# ASSIGNMENT:
Scan the records beneath this line for the line holding "last layer-0 combine." and the line holding "14. Wait cycle", then transcribe exactly those two and all lines between.

(ENTRIES SHOWN begins)

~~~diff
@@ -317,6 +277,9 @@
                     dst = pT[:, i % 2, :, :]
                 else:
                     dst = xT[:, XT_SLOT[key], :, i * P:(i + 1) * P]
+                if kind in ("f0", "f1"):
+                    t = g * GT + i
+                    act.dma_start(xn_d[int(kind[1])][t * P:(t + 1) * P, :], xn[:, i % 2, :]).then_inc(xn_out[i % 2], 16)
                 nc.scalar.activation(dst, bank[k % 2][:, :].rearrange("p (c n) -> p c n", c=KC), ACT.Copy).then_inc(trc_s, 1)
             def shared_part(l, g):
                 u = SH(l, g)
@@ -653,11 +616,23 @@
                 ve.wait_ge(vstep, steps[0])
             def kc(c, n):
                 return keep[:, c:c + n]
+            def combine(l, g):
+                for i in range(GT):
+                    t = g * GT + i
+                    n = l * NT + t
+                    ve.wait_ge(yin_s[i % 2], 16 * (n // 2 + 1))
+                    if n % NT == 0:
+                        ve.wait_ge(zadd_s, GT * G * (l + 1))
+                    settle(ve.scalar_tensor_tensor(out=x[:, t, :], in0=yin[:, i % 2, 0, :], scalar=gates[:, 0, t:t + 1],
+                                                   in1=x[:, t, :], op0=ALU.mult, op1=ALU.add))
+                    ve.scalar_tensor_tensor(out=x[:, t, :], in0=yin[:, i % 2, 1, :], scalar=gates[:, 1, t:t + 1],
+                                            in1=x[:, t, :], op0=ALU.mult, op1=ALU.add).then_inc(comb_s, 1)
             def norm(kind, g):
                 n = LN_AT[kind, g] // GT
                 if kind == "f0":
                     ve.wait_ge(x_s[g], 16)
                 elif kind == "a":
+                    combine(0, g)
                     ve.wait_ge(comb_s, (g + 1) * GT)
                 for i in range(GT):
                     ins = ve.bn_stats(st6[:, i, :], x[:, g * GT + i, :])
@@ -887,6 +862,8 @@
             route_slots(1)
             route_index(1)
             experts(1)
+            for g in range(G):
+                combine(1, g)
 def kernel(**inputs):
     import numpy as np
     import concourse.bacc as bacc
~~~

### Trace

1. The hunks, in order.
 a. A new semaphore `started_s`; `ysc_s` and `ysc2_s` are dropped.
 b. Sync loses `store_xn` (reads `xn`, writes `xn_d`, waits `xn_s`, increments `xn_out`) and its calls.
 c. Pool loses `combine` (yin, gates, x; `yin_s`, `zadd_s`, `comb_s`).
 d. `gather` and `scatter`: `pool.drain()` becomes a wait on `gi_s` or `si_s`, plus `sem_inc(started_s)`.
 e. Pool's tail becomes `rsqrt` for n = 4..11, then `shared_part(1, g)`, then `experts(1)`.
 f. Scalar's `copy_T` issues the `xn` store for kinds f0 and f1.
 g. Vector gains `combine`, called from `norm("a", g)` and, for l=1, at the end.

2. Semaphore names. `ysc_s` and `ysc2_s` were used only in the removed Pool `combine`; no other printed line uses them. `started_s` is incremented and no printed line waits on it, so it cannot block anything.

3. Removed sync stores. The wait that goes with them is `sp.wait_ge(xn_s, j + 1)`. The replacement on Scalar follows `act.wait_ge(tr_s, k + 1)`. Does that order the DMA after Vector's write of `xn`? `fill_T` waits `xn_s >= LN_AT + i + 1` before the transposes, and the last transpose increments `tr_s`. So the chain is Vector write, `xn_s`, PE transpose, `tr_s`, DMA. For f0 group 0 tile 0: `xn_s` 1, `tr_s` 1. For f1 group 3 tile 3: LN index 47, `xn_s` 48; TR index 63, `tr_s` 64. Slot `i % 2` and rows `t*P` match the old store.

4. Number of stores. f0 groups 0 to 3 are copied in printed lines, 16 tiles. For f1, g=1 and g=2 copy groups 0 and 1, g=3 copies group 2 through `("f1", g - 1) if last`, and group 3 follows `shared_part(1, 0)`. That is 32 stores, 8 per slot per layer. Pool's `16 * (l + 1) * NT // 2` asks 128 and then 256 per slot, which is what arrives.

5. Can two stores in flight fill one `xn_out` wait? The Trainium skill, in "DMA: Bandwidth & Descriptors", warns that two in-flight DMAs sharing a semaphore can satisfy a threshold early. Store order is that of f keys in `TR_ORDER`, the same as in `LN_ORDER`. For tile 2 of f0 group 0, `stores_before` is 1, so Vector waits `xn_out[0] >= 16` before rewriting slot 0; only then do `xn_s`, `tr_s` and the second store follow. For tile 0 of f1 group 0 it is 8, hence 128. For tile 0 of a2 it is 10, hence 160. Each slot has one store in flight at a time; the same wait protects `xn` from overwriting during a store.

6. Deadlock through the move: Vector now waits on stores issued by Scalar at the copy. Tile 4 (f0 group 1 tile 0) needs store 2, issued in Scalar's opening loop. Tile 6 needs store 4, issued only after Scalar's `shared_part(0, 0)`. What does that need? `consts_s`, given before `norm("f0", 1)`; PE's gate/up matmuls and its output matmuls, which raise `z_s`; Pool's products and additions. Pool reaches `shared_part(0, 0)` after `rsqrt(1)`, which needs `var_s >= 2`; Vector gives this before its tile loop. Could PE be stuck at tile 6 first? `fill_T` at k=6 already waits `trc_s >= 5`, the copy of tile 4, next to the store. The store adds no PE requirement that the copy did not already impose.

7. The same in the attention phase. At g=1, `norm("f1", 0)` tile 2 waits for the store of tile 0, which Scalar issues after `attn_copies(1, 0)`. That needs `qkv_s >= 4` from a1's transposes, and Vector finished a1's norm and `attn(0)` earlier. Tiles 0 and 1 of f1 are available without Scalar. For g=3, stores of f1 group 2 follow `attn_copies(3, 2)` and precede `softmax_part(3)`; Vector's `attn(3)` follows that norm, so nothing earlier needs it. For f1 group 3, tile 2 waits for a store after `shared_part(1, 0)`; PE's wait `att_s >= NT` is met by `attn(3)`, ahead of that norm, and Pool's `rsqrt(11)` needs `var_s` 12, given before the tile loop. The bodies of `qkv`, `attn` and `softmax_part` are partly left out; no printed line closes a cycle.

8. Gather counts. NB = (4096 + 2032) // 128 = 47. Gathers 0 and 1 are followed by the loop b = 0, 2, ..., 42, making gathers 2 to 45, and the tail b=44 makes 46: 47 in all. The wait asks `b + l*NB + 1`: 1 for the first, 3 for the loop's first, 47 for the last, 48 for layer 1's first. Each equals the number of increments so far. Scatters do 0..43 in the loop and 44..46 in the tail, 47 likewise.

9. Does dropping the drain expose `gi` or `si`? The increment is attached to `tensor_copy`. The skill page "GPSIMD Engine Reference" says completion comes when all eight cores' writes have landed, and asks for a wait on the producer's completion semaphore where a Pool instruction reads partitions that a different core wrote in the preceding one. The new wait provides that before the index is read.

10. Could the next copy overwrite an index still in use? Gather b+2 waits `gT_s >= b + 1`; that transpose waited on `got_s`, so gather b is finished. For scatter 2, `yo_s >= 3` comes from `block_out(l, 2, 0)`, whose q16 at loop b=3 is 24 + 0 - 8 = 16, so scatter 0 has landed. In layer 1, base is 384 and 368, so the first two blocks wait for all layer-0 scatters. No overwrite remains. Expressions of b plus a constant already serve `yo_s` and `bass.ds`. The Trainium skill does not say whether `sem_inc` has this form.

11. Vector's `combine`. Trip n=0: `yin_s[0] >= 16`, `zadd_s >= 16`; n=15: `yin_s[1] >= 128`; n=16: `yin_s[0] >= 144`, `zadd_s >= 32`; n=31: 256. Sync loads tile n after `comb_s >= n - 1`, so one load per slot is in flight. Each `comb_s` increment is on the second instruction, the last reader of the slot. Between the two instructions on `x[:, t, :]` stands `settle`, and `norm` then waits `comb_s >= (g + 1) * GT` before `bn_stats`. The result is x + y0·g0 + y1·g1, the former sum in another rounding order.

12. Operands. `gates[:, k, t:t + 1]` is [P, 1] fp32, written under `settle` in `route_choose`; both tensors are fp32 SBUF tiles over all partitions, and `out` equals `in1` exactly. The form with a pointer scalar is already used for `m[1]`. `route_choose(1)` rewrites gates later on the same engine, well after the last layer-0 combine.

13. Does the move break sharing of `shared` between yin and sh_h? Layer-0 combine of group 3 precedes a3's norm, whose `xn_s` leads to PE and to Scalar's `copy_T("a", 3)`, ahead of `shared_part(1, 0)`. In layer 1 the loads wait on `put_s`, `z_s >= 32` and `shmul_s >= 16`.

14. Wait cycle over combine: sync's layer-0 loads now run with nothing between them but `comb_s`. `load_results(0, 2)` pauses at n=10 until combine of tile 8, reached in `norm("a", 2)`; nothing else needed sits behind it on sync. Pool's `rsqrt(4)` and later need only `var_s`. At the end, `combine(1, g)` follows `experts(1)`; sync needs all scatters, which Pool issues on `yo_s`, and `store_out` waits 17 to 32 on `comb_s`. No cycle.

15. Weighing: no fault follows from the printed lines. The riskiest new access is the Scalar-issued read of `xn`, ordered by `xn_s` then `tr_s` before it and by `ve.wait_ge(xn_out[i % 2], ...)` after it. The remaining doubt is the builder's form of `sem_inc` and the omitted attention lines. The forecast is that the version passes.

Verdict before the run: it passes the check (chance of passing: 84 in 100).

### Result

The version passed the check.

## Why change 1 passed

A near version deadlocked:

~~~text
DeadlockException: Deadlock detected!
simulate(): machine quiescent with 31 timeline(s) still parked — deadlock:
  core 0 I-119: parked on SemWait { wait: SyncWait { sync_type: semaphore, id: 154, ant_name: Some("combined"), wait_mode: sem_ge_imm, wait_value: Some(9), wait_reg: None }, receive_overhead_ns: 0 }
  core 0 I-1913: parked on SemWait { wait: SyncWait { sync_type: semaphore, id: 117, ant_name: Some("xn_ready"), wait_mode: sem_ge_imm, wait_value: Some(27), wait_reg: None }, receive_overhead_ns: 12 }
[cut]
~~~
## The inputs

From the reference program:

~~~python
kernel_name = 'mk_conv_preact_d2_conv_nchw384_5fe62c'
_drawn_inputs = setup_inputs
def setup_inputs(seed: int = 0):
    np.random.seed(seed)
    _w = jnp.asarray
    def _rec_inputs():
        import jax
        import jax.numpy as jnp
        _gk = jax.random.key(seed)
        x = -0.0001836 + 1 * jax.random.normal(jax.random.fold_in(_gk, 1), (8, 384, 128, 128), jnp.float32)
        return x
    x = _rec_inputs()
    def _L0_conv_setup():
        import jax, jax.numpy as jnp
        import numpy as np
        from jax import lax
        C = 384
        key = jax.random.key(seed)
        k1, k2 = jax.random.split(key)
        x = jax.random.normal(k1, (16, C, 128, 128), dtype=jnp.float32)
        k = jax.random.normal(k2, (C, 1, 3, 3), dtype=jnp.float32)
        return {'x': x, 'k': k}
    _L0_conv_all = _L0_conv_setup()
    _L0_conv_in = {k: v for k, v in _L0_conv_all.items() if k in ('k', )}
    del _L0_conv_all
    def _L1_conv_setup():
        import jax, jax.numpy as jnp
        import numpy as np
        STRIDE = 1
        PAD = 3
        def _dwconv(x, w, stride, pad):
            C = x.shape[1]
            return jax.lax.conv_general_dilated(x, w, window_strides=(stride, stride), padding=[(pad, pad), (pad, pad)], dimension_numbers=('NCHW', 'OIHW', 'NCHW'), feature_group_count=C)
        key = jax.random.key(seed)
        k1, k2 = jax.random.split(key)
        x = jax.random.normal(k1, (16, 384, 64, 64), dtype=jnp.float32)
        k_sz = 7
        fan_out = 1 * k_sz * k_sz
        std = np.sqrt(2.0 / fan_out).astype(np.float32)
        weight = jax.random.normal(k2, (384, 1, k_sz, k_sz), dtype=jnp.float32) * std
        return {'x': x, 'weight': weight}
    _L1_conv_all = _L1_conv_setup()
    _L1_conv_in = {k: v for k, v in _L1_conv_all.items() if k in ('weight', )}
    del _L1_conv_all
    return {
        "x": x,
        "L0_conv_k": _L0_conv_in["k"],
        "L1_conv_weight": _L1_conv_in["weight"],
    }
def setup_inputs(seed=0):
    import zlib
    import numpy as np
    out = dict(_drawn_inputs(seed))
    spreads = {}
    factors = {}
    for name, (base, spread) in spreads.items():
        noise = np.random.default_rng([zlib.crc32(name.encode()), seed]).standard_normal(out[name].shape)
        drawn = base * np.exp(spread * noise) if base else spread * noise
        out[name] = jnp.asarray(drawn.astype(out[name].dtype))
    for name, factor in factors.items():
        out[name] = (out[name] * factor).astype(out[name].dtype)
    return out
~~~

(ENTRIES SHOWN ends)

# EXERCISE OUTPUT:
12. Operands. `gates[:, k, t:t + 1]` is [P, 1] fp32, written under `settle` in `route_choose`; both tensors are fp32 SBUF tiles over all partitions, and `out` equals `in1` exactly. The form with a pointer scalar is already used for `m[1]`. `route_choose(1)` rewrites gates later on the same engine, well after the last layer-0 combine.

13. Does the move break sharing of `shared` between yin and sh_h? Layer-0 combine of group 3 precedes a3's norm, whose `xn_s` leads to PE and to Scalar's `copy_T("a", 3)`, ahead of `shared_part(1, 0)`. In layer 1 the loads wait on `put_s`, `z_s >= 32` and `shmul_s >= 16`.

14. Wait cycle over combine: sync's layer-0 loads now run with nothing between them but `comb_s`. `load_results(0, 2)` pauses at n=10 until combine of tile 8, reached in `norm("a", 2)`; nothing else needed sits behind it on sync. Pool's `rsqrt(4)` and later need only `var_s`. At the end, `combine(1, g)` follows `experts(1)`; sync needs all scatters, which Pool issues on `yo_s`, and `store_out` waits 17 to 32 on `comb_s`. No cycle.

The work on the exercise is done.